One of my other classmates told me how her adviser always hugs her. (I'm not a hugger, so it's okay that mine doesn't). Another one of my friends told me how supportive her adviser is. (This will be the second time that I've met mine.) Which leads me to today's goal. Build a relationship with my adviser! This is the person who, if I finish the program, will hood me at the ceremony. This is a person who will sit on both my candidacy exam committee and my dissertation committee. This is a person who I need to have a good relationship with, and today I am starting on that road!

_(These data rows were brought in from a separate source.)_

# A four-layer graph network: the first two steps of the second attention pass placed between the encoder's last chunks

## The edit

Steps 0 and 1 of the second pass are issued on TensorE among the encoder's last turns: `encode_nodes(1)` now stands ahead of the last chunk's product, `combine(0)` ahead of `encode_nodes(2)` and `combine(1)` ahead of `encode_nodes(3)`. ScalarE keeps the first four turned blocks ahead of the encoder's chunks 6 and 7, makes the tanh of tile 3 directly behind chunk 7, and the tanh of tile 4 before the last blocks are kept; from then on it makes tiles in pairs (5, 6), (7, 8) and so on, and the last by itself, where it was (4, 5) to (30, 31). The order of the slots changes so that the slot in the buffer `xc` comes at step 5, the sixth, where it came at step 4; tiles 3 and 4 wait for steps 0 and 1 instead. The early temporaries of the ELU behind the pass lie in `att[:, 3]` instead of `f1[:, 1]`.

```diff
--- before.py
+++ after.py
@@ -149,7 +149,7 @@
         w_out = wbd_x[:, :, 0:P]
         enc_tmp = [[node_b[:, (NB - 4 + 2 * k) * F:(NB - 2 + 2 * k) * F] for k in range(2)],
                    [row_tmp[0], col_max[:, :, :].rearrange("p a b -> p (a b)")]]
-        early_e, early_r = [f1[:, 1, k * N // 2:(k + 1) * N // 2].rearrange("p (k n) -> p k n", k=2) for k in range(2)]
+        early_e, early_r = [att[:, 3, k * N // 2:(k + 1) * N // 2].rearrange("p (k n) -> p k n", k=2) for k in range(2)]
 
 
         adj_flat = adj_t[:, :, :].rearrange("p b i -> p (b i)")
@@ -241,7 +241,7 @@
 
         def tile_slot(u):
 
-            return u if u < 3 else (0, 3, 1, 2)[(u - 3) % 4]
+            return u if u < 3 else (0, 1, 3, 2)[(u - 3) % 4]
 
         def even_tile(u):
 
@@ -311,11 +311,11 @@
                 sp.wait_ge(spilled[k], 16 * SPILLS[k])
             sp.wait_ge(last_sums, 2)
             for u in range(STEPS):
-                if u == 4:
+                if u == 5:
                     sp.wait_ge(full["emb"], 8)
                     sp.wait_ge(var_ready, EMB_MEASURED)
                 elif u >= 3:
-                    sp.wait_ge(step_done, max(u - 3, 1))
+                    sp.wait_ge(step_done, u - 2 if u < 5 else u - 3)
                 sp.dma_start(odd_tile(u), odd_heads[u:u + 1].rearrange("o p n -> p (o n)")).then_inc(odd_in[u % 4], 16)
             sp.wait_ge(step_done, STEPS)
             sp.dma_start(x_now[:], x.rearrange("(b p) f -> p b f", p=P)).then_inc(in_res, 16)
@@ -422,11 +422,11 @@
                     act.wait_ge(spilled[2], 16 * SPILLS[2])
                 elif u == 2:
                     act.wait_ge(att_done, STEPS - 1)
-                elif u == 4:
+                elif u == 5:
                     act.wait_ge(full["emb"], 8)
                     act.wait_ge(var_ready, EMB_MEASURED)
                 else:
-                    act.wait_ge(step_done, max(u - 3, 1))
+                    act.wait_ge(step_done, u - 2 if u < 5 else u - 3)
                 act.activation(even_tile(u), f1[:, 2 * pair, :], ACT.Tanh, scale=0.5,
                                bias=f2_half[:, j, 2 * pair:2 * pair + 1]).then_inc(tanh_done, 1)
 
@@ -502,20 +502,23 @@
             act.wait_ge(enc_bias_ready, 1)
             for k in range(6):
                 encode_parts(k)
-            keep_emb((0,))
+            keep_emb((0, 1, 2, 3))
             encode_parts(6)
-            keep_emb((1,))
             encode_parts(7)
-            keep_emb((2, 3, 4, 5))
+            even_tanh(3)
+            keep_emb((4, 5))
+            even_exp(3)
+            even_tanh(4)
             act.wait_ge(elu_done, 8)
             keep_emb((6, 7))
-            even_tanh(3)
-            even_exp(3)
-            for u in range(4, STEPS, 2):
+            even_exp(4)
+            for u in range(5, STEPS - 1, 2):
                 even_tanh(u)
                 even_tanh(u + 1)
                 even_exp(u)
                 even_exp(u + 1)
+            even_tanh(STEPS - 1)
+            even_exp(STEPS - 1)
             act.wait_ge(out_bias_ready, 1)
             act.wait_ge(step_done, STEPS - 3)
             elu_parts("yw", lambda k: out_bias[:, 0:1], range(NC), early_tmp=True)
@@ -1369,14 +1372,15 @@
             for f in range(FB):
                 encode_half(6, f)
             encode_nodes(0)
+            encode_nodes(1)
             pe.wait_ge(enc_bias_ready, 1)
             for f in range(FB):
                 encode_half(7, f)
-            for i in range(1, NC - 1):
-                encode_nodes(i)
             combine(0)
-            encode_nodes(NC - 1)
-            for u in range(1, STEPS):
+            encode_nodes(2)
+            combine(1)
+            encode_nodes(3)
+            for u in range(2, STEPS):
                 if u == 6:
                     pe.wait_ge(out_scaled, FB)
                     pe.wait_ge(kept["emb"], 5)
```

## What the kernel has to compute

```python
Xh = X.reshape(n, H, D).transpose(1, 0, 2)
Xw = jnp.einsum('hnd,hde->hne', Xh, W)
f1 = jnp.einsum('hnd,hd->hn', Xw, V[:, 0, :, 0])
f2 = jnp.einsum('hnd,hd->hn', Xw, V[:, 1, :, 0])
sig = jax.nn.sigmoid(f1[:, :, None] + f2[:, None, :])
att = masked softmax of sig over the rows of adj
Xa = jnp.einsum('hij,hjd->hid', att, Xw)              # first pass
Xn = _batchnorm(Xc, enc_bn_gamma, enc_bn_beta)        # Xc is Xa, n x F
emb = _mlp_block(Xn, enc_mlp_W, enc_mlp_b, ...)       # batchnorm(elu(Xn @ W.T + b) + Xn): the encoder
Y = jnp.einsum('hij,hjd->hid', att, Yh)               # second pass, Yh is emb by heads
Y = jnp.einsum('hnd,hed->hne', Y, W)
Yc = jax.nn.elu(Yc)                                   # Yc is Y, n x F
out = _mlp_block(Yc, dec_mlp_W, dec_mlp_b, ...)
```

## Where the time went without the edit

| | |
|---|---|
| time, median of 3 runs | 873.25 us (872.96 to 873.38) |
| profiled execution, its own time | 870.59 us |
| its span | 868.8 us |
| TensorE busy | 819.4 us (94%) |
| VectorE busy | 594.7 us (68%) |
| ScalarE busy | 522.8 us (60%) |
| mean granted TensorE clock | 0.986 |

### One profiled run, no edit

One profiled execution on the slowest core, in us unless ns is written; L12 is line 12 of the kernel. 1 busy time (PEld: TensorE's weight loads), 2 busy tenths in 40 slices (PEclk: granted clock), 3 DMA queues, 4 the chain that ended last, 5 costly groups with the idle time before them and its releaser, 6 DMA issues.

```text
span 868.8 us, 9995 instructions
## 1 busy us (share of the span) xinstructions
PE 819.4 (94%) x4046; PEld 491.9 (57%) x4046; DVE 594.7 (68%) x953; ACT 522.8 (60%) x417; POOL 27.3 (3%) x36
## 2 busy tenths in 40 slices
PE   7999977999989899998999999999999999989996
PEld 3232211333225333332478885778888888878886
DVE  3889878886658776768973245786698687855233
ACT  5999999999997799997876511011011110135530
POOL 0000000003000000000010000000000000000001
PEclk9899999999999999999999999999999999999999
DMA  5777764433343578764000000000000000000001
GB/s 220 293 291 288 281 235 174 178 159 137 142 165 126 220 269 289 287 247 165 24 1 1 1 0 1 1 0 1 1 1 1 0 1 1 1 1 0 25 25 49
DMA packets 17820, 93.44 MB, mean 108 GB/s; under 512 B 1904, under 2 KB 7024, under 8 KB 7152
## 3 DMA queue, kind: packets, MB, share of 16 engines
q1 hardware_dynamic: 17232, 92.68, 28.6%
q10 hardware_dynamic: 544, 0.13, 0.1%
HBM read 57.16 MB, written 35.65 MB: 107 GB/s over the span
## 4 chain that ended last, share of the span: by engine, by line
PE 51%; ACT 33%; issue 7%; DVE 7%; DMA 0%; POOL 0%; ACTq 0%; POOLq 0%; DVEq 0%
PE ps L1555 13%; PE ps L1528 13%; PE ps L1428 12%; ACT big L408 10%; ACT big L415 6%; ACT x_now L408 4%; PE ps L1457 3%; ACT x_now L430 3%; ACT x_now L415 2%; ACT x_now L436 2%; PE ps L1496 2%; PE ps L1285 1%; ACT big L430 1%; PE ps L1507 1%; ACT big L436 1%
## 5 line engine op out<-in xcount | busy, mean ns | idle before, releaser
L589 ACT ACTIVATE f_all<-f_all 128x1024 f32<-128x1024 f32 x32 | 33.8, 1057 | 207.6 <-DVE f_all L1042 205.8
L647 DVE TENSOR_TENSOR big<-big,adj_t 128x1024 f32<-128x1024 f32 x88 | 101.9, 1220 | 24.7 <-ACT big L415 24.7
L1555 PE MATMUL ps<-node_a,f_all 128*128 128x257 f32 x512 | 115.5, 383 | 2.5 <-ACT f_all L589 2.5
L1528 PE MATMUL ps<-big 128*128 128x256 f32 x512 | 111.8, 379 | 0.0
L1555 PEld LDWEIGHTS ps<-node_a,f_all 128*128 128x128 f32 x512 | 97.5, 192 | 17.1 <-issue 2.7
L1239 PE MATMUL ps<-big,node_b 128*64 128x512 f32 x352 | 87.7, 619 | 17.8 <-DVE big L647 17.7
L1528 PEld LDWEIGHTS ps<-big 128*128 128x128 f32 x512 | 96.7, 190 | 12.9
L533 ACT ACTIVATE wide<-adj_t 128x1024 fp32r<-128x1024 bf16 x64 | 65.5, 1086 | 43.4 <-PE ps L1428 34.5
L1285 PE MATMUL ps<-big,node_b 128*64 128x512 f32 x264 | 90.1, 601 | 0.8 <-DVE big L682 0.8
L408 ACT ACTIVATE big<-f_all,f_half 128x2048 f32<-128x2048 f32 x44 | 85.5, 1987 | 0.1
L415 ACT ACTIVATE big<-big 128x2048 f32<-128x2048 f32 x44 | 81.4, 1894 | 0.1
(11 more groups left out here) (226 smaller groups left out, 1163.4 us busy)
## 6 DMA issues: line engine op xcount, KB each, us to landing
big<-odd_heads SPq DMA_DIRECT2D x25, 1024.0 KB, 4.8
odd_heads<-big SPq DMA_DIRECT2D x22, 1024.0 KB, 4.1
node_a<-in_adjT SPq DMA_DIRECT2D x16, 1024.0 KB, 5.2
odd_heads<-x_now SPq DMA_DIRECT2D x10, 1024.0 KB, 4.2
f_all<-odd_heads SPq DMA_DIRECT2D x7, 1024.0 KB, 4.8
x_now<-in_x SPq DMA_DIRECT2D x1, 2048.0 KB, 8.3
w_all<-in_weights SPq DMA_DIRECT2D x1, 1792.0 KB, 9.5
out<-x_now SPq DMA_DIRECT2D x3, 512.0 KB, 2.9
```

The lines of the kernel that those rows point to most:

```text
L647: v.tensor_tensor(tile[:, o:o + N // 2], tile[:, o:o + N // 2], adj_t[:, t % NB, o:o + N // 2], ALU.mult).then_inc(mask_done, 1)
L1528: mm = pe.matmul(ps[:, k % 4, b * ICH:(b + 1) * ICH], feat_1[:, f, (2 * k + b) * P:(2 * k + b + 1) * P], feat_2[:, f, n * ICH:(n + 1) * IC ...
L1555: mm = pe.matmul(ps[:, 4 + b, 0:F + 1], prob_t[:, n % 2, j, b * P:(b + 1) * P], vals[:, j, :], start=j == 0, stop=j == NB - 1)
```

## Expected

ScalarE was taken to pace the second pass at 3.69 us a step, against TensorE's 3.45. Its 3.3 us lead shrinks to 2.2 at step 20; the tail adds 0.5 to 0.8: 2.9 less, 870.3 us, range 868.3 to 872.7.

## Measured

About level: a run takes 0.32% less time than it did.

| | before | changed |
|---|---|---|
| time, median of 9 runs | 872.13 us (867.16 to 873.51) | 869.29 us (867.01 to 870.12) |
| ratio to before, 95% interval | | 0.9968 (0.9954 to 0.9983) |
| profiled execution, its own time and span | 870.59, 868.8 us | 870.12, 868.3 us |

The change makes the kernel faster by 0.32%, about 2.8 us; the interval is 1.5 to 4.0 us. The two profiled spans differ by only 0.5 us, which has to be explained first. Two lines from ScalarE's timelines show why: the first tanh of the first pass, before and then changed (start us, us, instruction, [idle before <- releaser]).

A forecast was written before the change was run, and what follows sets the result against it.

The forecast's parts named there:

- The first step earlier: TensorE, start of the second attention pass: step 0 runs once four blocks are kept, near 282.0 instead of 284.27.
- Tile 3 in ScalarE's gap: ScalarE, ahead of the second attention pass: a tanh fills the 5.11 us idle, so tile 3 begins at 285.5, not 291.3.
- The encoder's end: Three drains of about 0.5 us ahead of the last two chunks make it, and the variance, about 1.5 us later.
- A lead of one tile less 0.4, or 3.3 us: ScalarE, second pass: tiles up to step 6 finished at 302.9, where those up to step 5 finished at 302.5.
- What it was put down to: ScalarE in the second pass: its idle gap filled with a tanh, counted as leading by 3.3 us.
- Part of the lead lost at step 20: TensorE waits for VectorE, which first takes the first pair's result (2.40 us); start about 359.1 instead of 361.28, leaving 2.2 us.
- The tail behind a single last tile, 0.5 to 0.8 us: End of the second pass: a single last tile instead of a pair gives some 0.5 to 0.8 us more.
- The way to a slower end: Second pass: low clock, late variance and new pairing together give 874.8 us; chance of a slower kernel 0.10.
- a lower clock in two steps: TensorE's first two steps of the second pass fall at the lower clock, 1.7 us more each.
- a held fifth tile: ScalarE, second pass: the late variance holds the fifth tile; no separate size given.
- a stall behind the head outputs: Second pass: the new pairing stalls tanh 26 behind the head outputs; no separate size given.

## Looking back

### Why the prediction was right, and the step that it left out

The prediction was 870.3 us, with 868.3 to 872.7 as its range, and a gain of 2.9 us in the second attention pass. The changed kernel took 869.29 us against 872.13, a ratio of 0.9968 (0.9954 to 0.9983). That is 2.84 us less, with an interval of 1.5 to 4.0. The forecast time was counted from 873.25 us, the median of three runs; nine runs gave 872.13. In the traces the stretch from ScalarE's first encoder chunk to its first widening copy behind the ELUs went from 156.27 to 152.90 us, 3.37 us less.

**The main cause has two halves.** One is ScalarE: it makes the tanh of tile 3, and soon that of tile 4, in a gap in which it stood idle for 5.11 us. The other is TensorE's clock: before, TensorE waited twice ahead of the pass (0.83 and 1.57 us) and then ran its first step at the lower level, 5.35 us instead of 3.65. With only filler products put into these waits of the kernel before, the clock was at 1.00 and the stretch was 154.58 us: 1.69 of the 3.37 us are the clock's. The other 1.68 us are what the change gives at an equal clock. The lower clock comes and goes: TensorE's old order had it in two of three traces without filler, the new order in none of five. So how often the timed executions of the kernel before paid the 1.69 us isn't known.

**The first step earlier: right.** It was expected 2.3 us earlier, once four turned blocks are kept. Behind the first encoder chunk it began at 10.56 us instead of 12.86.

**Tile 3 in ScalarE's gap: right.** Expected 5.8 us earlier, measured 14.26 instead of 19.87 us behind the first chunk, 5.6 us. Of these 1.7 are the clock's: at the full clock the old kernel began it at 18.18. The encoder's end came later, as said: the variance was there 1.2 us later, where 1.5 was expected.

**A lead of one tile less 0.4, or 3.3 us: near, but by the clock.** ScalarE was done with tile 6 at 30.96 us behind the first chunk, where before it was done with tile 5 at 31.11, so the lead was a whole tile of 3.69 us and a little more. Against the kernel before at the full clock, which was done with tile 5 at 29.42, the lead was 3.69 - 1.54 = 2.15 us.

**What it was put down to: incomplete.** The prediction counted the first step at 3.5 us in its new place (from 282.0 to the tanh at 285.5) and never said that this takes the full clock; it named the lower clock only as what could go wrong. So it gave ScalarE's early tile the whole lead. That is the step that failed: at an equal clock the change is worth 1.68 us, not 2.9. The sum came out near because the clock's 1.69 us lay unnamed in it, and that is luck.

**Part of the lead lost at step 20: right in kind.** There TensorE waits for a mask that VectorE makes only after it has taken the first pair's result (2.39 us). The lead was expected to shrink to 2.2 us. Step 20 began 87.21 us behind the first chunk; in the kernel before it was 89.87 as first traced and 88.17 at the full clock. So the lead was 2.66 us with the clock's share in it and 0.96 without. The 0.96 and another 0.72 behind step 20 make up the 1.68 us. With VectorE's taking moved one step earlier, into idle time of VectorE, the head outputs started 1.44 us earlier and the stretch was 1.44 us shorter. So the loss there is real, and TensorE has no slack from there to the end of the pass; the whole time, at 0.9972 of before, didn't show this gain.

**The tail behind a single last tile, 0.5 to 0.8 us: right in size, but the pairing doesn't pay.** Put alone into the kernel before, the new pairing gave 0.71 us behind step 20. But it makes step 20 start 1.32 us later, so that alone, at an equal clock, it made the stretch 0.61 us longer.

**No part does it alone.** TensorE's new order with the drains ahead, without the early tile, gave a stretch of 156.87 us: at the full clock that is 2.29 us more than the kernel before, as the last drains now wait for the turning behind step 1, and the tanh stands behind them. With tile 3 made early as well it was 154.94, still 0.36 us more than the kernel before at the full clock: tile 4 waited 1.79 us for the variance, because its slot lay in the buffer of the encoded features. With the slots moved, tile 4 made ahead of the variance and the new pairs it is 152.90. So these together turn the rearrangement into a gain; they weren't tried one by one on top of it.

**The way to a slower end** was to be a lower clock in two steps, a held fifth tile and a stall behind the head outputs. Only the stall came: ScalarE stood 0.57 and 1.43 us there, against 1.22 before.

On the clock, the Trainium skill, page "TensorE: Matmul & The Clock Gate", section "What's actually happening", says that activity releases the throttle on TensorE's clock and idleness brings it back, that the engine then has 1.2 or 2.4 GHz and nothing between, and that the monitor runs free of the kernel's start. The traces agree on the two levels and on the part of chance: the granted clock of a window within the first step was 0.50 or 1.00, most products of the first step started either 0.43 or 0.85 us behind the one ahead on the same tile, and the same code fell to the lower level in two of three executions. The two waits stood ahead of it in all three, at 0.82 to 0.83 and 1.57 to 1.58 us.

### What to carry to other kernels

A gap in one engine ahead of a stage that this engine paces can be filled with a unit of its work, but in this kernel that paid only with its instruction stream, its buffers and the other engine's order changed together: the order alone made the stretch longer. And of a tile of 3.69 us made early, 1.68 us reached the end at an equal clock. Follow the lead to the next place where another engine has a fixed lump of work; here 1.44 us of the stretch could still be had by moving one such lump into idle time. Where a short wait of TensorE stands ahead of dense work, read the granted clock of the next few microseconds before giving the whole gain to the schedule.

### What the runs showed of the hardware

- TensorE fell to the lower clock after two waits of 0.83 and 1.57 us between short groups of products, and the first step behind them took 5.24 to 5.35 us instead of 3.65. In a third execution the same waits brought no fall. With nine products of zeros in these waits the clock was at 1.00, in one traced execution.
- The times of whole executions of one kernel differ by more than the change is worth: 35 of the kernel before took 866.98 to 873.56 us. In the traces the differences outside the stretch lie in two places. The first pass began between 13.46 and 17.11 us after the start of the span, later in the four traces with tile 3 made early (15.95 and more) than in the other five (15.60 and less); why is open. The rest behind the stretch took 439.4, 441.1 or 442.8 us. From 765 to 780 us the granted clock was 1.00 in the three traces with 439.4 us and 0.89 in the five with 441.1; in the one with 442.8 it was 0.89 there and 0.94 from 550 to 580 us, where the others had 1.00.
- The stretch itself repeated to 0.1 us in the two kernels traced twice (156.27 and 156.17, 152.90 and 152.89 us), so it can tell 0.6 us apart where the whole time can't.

I hope that she's ready for my enthusiasm.

Thursday, December 2, 2010

Classes are done and yet the quarter drags on

I have completed draft 2 of one of my papers. Perhaps it would sound better if I called them iterations? Blah. It doesn't matter what they're called, they need to be worked on for longer than my current attention span can manage.

I'm now at that stage where the excessive amount of schoolwork that I have to do has become paralyzing. I have lists of what needs to be done, and instead I've cleaned the house and perfected a Christmas Carol on the guitar. (The irony of that will not be lost on my close friends.)

Both to fulfill my need to find tasks that prevent me from editing papers and to work through some issues from my undergraduate years, I've joined a campus organization! Yay! However, in my spasm of school spirit I seem to have also elected myself as a new leader of some sort within this group. That will teach me to be enthusiastic. It will also teach me to join campus organizations at the start of the quarter and not at the end when I have other crap to do.

Please send me your motivation. I just need to borrow it for a couple of days. Thanks.